Meu nome é Coaquira. Coaquira de Iperoig! Tenho exatamente 516 anos de idade.Tínhamos muitas canoas. Um dia, lá no pontuaçú (hoje Ponta Grossa do Farol), surgiu um canoão que andava com o vento.
Eu era ainda menino, estava sentado na praia de Iperoig, quando vi chegar aquilo. Gritei pra toda aldeia e todos curiosos vieram ver tal canoão. Vovô Kayapika falou “Se for homem branco peguem seus arcos e matem todos!” Mas não se importaram, deram confiança, ouviram conversa fiada, aceitando camisetas, santinhos, quinquilharias. Deu no que deu, fizeram-nos de bobo, levaram nossa riqueza, tiraram nossa liberdade, e até nossas meninas os tarados engravidaram.
Vovô falava e tinha razão, depois de sessenta anos que levaram em conta suas palavras. Mas era tarde, aqueles homens brancos com suas armas de fogo já tinham dominado todo nosso povo. Já tinham nos maltratado, escravizado, massacrado e nos assassinado.
Vovô Kayapika morreu de desgosto ao saber que a jovem Metakawara, filha de Tibiriçá iria se casar com um tal de João Ramalho, braço direito de Brás Cubas, governador da Capitania de São Vicente; surgindo assim uma aliança entre brancos portugueses e índios guaianazes contra outras nações indígenas. Veja só que absurdo! O que fazer? O que fazer, naquelas alturas, era ter que acreditar em outra espécie de gente branca. Então, nós Tamoios, nos reunimos. Estava eu, Pindobuçú, Aimbiré, Araraí e Cunhambebe, diante da situação nossa saída foi uma aliança com os franceses. Contraímos muitas doenças, o que dizimou milhares de nossa gente, até Cunhambebe que morreu com um tal sarampo.

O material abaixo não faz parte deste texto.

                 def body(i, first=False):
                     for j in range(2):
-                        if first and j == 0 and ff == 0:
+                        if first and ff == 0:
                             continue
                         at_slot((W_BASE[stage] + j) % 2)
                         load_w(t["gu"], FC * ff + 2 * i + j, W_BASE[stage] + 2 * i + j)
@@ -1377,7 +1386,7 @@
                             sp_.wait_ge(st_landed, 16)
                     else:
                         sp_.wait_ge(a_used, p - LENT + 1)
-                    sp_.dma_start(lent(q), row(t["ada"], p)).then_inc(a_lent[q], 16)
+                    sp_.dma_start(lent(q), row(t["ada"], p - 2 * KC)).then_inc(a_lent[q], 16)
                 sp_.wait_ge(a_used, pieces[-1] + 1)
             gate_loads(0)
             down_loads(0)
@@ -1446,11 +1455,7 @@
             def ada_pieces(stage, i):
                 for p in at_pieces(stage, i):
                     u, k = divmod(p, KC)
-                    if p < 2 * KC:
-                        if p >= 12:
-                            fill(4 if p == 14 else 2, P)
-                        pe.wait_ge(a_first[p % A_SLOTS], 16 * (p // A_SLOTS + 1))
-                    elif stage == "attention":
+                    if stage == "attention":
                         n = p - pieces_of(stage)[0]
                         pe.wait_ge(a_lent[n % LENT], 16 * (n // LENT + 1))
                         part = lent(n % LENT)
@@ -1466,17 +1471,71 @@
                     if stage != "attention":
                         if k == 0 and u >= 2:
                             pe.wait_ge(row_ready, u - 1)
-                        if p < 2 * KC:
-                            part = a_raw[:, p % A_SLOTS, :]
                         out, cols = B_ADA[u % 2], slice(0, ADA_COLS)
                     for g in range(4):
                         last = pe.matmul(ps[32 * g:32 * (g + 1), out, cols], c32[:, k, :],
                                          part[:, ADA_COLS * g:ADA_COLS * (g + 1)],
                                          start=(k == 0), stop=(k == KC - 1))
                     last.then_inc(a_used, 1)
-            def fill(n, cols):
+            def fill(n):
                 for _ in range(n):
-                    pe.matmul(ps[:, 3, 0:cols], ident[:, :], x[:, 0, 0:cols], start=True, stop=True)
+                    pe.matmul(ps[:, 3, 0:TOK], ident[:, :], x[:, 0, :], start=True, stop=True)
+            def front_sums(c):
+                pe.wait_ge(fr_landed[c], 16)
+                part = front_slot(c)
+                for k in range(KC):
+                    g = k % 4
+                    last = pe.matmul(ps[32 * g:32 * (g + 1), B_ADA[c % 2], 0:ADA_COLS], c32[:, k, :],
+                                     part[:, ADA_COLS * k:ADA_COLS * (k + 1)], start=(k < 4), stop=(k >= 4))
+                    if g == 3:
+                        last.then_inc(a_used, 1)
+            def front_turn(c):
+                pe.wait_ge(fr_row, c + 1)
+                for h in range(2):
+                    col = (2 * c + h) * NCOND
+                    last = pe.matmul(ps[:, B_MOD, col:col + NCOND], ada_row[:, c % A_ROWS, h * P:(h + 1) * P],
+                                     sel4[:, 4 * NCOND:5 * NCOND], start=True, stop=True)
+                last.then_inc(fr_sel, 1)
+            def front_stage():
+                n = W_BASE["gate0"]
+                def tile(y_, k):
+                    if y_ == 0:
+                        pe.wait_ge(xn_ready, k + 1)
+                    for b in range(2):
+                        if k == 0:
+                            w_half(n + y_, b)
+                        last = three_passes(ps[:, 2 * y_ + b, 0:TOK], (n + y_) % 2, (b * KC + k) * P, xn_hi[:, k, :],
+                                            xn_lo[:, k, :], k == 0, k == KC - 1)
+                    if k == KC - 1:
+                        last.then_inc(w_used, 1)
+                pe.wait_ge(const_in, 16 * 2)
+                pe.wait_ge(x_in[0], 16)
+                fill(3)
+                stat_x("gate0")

A guerra foi intensa, e por intervenção de Anchieta e Manoel da Nóbrega foi que no dia 14 de setembro selaram um acordo de paz. A Paz de Iperoig. Fomos bobos mais uma vez! Se aquele acordo de paz fosse sincero ainda estaríamos aqui, surfando e comendo camarão frito nos quiosques das praias.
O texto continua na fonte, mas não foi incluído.